Craig Mundie is Microsoft’s senior advisor to the CEO, spending his time on big-picture stuff such as (according to his bio) “key strategic projects within the company, as well as with government and business leaders around the world on technology strategy, policy, and regulation.” At the EmTech MIT conference on Thursday, Mundie leveraged his expertise in policy and regulation as it pertains to issues of cybersecurity and personal identity.
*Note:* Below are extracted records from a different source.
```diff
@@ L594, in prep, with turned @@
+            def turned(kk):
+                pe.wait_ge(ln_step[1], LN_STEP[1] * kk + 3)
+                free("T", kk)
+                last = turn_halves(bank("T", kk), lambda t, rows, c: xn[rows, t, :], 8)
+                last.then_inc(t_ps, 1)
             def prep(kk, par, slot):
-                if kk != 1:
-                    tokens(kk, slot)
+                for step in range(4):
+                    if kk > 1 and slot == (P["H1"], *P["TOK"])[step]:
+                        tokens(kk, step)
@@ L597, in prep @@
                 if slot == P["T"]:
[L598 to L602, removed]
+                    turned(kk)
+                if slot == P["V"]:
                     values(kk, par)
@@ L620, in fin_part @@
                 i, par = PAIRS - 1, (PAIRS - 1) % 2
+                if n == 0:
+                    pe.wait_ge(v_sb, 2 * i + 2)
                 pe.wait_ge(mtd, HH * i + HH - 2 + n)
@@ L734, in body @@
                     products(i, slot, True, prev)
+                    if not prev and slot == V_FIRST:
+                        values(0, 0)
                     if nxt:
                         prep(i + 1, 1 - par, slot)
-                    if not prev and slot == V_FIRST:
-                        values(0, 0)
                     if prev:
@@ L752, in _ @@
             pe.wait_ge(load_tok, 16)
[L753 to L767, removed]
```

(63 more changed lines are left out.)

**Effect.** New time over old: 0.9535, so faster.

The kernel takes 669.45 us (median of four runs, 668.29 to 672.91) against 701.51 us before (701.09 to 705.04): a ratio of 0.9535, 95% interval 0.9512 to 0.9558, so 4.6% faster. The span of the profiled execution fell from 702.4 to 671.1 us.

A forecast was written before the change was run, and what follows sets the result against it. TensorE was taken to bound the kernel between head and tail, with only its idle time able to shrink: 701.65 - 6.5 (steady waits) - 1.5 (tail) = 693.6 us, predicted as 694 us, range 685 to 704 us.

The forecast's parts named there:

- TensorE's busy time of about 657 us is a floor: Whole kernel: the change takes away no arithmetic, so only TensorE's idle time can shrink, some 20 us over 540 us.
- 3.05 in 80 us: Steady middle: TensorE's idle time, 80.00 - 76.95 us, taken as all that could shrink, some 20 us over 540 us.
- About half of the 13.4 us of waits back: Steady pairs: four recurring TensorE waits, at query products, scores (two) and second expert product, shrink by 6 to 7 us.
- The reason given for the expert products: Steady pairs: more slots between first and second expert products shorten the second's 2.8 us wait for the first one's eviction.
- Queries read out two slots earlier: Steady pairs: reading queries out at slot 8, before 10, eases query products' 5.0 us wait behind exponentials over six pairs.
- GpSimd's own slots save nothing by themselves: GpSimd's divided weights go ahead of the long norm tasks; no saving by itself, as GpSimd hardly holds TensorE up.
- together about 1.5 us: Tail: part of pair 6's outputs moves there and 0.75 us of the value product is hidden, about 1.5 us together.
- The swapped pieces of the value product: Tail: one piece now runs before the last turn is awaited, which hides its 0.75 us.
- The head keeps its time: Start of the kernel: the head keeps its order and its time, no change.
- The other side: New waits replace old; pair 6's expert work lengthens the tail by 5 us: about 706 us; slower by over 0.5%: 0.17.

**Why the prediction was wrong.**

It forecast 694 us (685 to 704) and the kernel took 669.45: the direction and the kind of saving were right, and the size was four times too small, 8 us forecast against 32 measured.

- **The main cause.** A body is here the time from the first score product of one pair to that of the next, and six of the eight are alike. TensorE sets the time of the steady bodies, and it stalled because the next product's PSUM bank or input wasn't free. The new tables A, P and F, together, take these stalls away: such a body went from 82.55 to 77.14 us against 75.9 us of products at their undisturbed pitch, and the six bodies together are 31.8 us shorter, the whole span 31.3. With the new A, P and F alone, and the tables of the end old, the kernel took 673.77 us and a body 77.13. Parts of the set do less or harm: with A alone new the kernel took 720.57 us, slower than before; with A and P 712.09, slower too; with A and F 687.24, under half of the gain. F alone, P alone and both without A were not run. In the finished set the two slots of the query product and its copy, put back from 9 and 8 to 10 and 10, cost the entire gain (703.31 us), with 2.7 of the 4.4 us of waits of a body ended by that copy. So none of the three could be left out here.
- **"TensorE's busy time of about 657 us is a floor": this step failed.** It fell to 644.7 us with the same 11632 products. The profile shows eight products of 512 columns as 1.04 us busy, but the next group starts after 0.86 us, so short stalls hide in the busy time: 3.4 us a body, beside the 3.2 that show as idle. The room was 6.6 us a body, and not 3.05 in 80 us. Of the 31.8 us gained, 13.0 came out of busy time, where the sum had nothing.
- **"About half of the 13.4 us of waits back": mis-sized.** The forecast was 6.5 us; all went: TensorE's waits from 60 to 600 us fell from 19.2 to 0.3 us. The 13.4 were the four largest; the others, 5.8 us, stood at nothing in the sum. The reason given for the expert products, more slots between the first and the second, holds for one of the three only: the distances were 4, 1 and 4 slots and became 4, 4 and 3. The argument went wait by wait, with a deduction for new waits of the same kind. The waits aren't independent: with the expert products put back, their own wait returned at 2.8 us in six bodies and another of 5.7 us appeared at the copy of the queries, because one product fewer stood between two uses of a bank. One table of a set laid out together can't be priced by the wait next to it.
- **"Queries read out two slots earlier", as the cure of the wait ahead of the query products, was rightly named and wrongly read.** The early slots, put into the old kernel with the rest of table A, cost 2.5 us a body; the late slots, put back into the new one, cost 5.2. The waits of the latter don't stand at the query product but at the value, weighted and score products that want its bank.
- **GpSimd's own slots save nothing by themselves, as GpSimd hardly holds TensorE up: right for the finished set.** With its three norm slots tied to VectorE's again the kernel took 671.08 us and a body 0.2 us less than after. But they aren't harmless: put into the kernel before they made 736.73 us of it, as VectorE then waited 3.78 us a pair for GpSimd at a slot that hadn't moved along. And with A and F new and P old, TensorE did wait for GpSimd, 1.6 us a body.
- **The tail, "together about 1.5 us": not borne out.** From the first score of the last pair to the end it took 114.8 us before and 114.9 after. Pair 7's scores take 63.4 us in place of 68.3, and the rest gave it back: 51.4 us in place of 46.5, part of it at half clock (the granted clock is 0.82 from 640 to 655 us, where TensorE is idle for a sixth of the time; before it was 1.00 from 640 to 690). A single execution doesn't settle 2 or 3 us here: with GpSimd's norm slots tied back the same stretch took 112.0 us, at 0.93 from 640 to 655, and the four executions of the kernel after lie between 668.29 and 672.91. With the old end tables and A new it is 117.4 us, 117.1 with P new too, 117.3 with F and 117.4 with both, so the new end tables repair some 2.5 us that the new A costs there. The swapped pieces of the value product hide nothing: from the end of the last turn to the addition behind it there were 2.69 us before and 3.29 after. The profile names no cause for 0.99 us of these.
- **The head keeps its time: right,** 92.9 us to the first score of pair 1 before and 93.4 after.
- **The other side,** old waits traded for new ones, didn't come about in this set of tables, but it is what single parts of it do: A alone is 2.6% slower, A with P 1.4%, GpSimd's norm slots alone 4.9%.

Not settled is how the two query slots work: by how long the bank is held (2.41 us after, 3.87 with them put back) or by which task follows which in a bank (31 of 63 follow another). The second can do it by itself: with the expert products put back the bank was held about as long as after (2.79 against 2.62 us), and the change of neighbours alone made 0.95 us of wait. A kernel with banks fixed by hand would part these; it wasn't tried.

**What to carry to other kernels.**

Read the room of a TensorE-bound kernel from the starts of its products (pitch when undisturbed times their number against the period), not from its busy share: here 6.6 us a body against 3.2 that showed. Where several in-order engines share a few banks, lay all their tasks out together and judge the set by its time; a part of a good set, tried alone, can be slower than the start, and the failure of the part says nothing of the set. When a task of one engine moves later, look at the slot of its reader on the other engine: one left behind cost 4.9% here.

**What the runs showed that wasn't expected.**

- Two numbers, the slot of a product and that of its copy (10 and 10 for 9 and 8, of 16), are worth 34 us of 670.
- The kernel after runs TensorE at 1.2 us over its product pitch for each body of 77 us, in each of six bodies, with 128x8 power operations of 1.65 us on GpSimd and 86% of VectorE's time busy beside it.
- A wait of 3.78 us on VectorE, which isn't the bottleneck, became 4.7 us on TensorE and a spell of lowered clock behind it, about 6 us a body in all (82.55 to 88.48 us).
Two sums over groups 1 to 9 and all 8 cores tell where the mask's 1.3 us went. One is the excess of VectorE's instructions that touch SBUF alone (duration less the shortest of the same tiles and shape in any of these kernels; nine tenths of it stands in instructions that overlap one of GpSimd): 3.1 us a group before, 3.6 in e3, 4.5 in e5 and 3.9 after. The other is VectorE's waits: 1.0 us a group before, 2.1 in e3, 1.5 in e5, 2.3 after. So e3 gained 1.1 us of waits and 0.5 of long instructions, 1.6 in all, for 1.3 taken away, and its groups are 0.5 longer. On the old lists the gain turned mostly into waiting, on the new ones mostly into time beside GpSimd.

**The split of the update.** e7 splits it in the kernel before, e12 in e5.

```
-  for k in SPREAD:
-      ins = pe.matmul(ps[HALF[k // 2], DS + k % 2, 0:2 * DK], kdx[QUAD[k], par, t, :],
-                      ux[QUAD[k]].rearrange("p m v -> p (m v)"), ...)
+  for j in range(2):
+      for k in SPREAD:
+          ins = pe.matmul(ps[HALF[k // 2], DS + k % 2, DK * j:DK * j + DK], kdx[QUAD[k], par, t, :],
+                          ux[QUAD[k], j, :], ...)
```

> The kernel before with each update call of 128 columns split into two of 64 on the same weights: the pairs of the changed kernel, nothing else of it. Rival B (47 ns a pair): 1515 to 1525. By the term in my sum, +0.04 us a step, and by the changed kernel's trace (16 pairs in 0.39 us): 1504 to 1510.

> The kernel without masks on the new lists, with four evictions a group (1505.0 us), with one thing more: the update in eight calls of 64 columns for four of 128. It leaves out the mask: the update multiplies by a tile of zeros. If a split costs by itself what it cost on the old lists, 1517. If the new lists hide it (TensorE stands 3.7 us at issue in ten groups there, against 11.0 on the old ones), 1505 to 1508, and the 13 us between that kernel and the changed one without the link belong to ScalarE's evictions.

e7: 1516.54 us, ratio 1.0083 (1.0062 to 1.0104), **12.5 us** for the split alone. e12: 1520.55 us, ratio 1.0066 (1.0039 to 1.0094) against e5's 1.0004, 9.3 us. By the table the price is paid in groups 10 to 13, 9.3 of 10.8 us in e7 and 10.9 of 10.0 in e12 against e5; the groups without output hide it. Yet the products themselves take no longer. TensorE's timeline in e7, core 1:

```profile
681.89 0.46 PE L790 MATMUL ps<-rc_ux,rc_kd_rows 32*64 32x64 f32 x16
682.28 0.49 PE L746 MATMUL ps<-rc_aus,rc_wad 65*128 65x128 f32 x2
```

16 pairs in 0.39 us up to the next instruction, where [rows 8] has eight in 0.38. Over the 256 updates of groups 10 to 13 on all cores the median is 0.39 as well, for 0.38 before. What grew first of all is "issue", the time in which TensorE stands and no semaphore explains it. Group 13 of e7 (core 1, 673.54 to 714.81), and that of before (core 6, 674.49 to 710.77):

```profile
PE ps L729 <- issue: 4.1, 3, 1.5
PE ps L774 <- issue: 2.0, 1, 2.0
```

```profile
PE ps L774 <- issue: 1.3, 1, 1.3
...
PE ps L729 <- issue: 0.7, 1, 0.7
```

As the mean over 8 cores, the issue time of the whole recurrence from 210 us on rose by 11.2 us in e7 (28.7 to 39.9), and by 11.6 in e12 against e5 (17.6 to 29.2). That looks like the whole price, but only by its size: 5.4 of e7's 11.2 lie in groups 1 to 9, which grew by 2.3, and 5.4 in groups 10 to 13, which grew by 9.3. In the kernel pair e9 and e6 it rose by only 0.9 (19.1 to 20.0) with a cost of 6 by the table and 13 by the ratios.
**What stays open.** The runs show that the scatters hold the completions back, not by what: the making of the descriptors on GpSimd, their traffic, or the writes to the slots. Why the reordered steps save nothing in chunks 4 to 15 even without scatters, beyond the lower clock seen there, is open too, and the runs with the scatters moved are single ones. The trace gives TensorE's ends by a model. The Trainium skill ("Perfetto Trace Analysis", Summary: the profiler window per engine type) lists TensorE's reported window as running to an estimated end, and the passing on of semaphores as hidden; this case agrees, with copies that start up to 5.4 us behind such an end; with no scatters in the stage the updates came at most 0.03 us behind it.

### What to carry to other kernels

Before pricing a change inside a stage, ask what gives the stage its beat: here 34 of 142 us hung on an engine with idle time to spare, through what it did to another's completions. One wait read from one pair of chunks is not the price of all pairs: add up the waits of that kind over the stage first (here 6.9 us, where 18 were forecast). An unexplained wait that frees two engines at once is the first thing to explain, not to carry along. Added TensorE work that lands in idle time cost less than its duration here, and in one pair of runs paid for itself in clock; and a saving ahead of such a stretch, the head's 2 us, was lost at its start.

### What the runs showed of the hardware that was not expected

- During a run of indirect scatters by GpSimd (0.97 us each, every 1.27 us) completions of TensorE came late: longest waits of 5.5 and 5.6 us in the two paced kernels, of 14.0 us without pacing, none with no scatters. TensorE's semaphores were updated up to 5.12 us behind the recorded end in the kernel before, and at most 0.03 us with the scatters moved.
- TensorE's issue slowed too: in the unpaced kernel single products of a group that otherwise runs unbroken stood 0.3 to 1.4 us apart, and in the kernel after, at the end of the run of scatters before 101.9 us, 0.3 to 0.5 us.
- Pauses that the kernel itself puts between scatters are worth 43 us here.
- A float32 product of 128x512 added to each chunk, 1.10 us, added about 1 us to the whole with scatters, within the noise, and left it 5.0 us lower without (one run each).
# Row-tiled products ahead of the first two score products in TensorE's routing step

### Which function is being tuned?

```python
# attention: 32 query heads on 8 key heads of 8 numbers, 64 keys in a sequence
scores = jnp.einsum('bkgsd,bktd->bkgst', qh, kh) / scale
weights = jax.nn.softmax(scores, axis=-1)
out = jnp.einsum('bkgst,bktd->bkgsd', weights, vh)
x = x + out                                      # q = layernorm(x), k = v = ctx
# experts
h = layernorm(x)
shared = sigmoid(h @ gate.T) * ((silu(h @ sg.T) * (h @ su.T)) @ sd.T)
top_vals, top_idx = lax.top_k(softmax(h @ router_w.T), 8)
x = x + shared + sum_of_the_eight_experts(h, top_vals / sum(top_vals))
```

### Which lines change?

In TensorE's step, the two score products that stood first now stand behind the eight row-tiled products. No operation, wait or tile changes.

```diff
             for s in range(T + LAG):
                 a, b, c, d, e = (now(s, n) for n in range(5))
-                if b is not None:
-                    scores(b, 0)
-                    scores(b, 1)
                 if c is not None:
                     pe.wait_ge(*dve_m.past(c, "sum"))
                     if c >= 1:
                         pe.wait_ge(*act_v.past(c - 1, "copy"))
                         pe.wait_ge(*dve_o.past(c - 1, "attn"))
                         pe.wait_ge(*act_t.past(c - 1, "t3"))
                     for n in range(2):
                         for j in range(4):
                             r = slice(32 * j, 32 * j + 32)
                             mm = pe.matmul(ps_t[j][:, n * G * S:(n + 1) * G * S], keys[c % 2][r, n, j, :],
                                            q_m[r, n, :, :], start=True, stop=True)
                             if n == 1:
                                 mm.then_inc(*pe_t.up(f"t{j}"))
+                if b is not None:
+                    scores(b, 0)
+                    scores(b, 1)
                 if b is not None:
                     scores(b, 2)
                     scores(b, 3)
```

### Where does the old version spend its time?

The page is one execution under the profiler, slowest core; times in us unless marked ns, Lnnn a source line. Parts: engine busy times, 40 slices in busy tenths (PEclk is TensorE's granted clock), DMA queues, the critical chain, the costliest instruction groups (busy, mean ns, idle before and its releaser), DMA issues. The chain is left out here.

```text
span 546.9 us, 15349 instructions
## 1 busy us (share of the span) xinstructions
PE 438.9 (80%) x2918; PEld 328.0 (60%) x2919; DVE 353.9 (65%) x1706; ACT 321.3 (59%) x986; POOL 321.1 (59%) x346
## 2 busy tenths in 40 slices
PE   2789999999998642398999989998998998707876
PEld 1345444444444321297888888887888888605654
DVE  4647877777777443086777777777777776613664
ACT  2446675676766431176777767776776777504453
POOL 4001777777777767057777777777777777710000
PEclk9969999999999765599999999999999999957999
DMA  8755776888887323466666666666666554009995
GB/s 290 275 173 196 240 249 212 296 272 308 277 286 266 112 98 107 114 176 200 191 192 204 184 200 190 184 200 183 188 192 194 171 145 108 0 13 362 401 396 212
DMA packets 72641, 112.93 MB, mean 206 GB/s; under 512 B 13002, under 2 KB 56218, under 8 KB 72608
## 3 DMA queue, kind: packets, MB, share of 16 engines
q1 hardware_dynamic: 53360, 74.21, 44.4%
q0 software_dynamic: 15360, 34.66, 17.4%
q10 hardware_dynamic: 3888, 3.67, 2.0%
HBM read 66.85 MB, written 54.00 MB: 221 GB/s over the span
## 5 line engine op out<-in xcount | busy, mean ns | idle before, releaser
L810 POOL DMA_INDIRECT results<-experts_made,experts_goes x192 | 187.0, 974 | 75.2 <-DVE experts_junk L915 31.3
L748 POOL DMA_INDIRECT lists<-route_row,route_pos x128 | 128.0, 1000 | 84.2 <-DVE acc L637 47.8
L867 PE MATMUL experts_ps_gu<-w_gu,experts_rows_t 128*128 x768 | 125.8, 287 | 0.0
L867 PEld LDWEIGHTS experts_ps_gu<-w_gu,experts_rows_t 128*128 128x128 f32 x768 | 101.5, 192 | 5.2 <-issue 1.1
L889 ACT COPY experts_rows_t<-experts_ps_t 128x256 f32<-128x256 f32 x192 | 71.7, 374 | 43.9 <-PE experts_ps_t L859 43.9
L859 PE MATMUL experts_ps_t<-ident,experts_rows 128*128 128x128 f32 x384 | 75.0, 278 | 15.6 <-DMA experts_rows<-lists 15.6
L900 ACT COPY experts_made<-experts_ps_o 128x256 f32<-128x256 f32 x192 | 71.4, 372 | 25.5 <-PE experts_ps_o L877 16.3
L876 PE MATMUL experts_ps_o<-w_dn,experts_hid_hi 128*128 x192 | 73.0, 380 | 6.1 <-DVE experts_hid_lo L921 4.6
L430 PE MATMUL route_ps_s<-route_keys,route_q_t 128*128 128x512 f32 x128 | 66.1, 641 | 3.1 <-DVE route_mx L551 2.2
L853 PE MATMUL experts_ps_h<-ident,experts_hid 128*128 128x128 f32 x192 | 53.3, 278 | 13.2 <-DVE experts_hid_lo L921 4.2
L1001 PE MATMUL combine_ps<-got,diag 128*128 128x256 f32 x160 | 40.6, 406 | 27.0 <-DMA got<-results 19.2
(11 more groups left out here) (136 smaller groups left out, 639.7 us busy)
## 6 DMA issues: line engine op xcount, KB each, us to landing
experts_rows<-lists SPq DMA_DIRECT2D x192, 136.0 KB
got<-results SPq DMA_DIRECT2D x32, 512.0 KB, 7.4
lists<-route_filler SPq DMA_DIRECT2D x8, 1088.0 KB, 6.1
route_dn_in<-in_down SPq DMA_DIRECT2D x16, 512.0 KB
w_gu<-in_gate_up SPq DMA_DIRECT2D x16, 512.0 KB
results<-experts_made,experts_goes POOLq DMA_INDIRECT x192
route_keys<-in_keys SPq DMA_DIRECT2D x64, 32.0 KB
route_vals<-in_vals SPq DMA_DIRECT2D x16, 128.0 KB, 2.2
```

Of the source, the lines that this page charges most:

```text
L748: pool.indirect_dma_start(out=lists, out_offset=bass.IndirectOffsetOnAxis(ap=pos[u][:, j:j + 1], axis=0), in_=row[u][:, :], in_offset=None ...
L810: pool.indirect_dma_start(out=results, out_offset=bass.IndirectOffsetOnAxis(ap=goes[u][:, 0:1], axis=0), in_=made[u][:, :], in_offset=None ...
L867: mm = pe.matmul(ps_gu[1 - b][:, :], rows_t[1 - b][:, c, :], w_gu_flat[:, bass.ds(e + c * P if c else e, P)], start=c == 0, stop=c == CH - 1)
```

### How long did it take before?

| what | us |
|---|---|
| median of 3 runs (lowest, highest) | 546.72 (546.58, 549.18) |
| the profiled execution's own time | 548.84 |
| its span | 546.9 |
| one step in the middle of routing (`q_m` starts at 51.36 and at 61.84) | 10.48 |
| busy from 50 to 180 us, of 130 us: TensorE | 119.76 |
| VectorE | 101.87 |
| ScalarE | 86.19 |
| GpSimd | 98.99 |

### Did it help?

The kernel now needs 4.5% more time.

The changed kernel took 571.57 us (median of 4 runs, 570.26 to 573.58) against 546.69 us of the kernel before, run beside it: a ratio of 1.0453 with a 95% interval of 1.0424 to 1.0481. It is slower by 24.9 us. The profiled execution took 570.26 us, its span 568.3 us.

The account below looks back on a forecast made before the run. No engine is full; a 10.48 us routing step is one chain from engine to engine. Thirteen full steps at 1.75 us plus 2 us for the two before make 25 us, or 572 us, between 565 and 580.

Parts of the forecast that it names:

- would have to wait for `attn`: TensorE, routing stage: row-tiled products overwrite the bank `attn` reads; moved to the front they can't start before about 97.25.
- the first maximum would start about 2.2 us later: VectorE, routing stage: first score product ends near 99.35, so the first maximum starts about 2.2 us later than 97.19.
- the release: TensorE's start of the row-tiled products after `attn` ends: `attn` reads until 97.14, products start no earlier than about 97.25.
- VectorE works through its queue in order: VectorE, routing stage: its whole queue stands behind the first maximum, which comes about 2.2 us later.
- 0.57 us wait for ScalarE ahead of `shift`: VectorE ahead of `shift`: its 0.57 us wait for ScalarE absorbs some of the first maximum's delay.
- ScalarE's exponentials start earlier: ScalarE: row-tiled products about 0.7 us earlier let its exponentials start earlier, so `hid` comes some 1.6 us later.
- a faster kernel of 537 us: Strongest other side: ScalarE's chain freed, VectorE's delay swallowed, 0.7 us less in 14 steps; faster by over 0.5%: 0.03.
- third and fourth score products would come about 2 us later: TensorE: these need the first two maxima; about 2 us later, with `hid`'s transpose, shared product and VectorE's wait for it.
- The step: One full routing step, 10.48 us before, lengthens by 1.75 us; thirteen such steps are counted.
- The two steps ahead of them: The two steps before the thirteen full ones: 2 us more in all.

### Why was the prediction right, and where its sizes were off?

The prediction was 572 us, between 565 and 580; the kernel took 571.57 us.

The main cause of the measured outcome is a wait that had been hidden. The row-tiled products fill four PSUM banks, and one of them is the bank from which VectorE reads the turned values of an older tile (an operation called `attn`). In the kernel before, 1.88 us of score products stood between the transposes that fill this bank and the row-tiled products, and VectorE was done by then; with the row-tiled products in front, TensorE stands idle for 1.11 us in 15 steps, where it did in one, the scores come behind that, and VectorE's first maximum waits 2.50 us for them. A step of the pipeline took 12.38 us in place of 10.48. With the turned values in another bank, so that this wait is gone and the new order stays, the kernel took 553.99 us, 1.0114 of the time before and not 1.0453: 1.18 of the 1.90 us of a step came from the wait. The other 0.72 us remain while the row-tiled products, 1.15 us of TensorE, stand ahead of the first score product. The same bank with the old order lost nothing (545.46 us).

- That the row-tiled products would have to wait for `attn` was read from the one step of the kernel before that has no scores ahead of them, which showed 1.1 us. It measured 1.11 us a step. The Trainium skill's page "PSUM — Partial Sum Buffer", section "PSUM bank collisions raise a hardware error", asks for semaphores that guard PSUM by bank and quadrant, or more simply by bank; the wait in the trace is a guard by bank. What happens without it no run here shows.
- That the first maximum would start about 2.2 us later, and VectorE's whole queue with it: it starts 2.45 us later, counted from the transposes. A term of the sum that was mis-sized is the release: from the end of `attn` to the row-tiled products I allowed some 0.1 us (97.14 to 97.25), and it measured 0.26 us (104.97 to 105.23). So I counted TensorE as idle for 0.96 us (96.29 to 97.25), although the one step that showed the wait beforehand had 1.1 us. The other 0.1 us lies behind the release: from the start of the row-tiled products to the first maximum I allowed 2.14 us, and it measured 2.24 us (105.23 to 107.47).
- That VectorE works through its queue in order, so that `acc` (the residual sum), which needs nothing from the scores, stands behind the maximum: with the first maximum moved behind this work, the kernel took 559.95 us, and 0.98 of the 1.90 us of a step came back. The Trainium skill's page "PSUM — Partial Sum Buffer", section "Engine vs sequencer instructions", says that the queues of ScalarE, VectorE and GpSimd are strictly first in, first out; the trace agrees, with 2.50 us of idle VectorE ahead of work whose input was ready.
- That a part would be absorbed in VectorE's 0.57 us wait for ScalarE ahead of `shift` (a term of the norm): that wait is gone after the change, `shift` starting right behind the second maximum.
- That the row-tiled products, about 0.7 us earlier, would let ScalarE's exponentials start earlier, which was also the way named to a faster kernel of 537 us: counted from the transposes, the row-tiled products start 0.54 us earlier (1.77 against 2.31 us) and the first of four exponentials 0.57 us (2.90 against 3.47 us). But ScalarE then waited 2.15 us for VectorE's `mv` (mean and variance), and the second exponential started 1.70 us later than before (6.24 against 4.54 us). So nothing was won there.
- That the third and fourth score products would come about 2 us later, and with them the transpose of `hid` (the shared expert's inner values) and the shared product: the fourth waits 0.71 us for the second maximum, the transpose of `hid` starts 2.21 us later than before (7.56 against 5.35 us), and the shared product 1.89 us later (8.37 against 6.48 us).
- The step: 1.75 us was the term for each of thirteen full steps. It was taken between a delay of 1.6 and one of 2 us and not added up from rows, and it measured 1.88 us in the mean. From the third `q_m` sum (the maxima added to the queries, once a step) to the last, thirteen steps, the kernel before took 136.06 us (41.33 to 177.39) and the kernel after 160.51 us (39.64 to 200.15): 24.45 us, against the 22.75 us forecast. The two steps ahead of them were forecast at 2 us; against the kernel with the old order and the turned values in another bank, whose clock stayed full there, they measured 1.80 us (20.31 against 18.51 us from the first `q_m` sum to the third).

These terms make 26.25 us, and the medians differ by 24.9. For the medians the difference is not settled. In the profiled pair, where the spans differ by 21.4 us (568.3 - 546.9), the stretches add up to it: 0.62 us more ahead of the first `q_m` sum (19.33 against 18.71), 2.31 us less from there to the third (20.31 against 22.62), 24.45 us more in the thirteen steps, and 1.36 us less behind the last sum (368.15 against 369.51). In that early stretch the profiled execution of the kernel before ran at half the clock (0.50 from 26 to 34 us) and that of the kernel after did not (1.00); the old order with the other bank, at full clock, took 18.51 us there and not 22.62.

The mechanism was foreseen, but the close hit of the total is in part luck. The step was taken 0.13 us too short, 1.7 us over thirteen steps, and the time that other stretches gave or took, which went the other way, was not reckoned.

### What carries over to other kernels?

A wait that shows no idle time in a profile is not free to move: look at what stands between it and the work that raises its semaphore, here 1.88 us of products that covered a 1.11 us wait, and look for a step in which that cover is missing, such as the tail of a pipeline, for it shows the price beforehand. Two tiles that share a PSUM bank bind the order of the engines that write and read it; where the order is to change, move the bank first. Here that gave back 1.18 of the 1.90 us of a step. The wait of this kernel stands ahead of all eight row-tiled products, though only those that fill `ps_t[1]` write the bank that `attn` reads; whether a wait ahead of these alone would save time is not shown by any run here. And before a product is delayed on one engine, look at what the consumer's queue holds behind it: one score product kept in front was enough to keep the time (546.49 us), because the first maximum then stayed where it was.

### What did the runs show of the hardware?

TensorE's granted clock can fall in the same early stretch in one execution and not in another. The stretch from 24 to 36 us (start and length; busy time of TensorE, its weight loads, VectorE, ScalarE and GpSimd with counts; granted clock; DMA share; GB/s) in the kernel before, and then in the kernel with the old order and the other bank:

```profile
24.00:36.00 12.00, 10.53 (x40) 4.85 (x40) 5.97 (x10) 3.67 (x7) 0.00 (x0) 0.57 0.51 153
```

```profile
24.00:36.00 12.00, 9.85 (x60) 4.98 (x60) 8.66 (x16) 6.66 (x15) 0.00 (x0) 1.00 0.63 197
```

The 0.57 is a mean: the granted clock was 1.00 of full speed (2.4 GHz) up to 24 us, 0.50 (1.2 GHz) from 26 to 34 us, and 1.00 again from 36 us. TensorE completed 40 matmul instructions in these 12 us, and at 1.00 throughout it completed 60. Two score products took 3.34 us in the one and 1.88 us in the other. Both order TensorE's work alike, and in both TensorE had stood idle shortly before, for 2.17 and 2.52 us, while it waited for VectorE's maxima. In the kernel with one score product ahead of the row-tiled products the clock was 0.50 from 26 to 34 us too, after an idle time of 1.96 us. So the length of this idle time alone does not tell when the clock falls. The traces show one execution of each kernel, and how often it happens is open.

Mundie recounted the initial privacy uproar that occurred when credit cards first became available: People were worried that banks could track their credit card purchases, which was true, but ultimately decided that giving up access to this data was worth the tradeoff of convenience and having access to credit. People could control the collection and retention of their data on a simpler level — get a credit card or don’t — which has been one of the basic tenets of the data-collection model for the past 30 years. But Mundie said he thinks “it’s now failing in a gargantuan way.”
When asked why, Mundie responded, “Because there’s just too much data being collected in too many ways. And most of it now is from things where you don’t feel like you had a specific role in the transaction.”
Mundie continued, “I think now it’s just you’re being observed. Whether it’s for commercial purposes or other activities, I don’t think it’s possible anymore to decide to control things by controlling the collection and retention of the data. That’s been what we’ve done, legally, in this country and elsewhere, and I think that’s run its course and we have to move to a new model.”
In other words, instead of trying to opt out of everything that could possibly track you, let’s all just accept that a lot of data’s being constantly collected about us and instead regulate how the data is used. The cat’s out of the bag; the toothpaste is out of the tube.
Mundie contends that most people don’t care so much that data’s being collected about them, it’s that they care more about how the data is used. So instead of trying to regulate the collection of data, we should be trying to regulate the usage of data.
“I think we’re going to have to have a usage-based way of controlling this now,” said Mundie. “And one way to think about doing that is to put cryptographic wrappers and metadata around these things that control the uses of data. To do that, we have to perfect identity to a degree that we haven’t in the past and we have to make sure that the incentives for comporting with those rules are there. And that’s where the law comes in.”
That’s easier said than done. We’d each basically have to have a universal profile of ourselves protected in a way such that no identifying information about us gets revealed and that can’t be assumed by someone trying to steal our identities. It’s like DRM for our data, as Mundie would later explain.
Mundie’s references to cryptographic wrappers, metadata and perfecting identity are currently three pretty big hills to climb. Assuming we could get those three things worked out, though, we’d then be able to turn to regulating how our data could be used. When asked what the policy regime would look like, Mundie offered the following: “In the simplest terms, what you want to say is that there are substantial legal penalties for anyone who would essentially violate the rules that are defined in the metadata.”
Mundie continued, “Personally, I would make it a felony. Because without that, the penalties are too low to deter people. What you really want to do if you want society to generally move in this direction is to make it a really serious crime for people to subvert those mechanisms.”
Other topics covered in Mundie’s topic included the notion that apps should tell you what they’re doing with your data instead of just telling you they’re collecting your data, the taxonomy of cybersecurity, the implications of government surveillance, and how as a society, we’ll eventually have to grapple with letting people opt out of certain things but not opt out of others.